Credo purtroppo che opere infrastrutturali cittadine, in prossima votazione, quali il polo sportivo così come concepito non vada in questa direzione, e crei invece oltre che ad uno smisurato spreco economico, con un impiego spropositato ed ingiustificato di risorse, un impatto indesiderato e non correttamente panificato sul territorio, in termini di traffico, viabilità, verde urbano, abitabilità e tolga inoltre risorse future importanti a progetti più essenziali e vicini alle primarie esigenze dei cittadini quali strutture meno eclatanti come per esempio asili e scuole.

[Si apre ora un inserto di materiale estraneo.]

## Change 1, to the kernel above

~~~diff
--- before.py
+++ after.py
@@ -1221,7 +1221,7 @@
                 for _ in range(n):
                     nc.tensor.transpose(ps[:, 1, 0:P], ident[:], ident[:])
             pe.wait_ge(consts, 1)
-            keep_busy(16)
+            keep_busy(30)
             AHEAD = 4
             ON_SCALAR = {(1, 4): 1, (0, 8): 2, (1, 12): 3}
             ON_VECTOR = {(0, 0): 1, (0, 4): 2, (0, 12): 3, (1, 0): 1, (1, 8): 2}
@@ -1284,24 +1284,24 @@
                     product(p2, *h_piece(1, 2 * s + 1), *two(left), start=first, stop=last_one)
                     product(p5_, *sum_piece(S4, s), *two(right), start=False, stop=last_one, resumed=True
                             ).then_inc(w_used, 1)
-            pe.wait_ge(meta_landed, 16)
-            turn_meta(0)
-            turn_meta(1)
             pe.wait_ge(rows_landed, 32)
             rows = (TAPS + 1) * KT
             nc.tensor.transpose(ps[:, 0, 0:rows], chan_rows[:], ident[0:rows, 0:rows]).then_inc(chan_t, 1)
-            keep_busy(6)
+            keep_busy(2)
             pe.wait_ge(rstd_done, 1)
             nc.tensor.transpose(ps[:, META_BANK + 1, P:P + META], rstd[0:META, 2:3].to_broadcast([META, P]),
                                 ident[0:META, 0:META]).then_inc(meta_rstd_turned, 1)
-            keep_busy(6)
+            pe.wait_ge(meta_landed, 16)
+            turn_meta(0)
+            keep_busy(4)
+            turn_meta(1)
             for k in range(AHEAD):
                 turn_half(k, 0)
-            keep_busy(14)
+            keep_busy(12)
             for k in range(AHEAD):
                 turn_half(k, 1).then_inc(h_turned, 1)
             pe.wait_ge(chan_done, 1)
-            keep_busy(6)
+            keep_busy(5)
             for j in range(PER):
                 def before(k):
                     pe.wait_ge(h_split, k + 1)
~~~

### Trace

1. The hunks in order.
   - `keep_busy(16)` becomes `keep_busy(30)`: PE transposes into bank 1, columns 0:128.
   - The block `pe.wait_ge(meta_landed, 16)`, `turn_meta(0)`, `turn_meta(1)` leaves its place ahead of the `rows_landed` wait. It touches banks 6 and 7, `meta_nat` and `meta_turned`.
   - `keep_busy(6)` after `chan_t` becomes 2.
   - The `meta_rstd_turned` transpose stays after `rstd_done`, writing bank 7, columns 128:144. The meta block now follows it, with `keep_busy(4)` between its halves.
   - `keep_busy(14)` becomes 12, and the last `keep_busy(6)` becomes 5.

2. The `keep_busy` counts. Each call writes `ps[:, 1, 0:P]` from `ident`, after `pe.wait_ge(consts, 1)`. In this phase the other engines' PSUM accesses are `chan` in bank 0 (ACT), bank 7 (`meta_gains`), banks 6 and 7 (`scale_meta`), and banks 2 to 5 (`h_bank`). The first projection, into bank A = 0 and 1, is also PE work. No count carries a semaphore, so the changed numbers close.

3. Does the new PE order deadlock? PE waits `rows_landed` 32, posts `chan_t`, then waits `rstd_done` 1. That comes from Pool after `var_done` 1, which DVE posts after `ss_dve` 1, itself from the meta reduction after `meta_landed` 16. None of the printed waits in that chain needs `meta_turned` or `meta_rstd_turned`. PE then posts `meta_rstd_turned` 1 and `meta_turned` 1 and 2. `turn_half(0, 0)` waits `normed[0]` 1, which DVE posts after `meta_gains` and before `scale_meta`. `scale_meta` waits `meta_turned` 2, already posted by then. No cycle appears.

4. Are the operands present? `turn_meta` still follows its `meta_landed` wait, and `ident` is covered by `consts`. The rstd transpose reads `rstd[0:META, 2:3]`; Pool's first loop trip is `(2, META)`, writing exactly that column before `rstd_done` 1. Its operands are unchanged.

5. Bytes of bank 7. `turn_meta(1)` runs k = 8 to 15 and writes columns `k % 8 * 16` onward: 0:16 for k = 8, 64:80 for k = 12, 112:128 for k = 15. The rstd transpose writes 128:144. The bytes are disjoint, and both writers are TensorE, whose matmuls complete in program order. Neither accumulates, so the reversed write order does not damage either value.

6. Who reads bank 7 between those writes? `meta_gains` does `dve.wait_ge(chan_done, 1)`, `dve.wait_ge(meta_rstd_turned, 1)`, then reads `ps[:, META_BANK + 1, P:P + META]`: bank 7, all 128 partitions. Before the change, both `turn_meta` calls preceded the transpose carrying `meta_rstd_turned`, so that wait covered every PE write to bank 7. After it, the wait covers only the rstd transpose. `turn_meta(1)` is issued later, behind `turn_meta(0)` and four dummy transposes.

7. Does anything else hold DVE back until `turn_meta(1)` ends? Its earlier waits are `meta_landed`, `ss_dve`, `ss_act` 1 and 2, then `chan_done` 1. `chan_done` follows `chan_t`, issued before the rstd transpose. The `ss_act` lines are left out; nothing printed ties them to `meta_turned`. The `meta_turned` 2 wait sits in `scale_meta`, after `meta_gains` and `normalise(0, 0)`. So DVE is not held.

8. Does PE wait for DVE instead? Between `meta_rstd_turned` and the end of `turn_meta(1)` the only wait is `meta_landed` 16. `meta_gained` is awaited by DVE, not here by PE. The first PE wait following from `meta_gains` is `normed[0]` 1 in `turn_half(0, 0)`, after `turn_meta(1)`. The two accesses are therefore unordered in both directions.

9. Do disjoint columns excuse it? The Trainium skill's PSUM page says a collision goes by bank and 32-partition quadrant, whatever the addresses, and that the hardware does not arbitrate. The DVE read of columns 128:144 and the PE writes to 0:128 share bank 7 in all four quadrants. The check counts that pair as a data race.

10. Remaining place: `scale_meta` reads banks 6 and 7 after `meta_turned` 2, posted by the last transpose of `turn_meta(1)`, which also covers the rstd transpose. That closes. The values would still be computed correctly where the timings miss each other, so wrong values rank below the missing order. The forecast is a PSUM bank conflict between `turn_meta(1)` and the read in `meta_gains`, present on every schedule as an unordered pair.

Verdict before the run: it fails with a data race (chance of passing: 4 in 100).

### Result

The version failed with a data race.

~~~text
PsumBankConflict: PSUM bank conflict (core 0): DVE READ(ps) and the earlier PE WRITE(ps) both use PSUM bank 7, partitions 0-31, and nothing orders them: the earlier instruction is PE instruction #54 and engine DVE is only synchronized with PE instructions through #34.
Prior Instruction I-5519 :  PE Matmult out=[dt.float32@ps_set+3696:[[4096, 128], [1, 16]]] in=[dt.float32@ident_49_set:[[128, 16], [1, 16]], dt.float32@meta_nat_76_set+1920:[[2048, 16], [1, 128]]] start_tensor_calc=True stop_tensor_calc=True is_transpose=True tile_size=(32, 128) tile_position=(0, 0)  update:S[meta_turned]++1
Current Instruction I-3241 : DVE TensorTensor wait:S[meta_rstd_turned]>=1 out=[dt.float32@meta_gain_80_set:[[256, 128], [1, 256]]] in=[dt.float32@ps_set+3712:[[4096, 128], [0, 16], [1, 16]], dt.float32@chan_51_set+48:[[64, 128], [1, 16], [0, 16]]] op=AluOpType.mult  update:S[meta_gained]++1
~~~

Lo stesso rischio lo corrono in futuro i progetti allo studio quale il polo congressuale, che a mio avviso già in partenza non tengono sufficientemente in considerazione tutta una serie di impatti diretti ed indiretti sulla città, di tutte quelle variabili sopra descritte, che potrebbero inficiare la valenza del progetto stesso, non tenendo correttamente conto appunto del grado di interconnessione tra i vari ambiti, economico, sociale ed ambientale.

Non è tutto oro quel che luccica, e gli abbagli architettonici, e le presunte promesse di riqualifiche in gran parte solo estetiche di interi quartieri, rischiano di tradursi in un effetto boomerang per la città.

Votiamo con coscienza ai prossimi appuntamenti!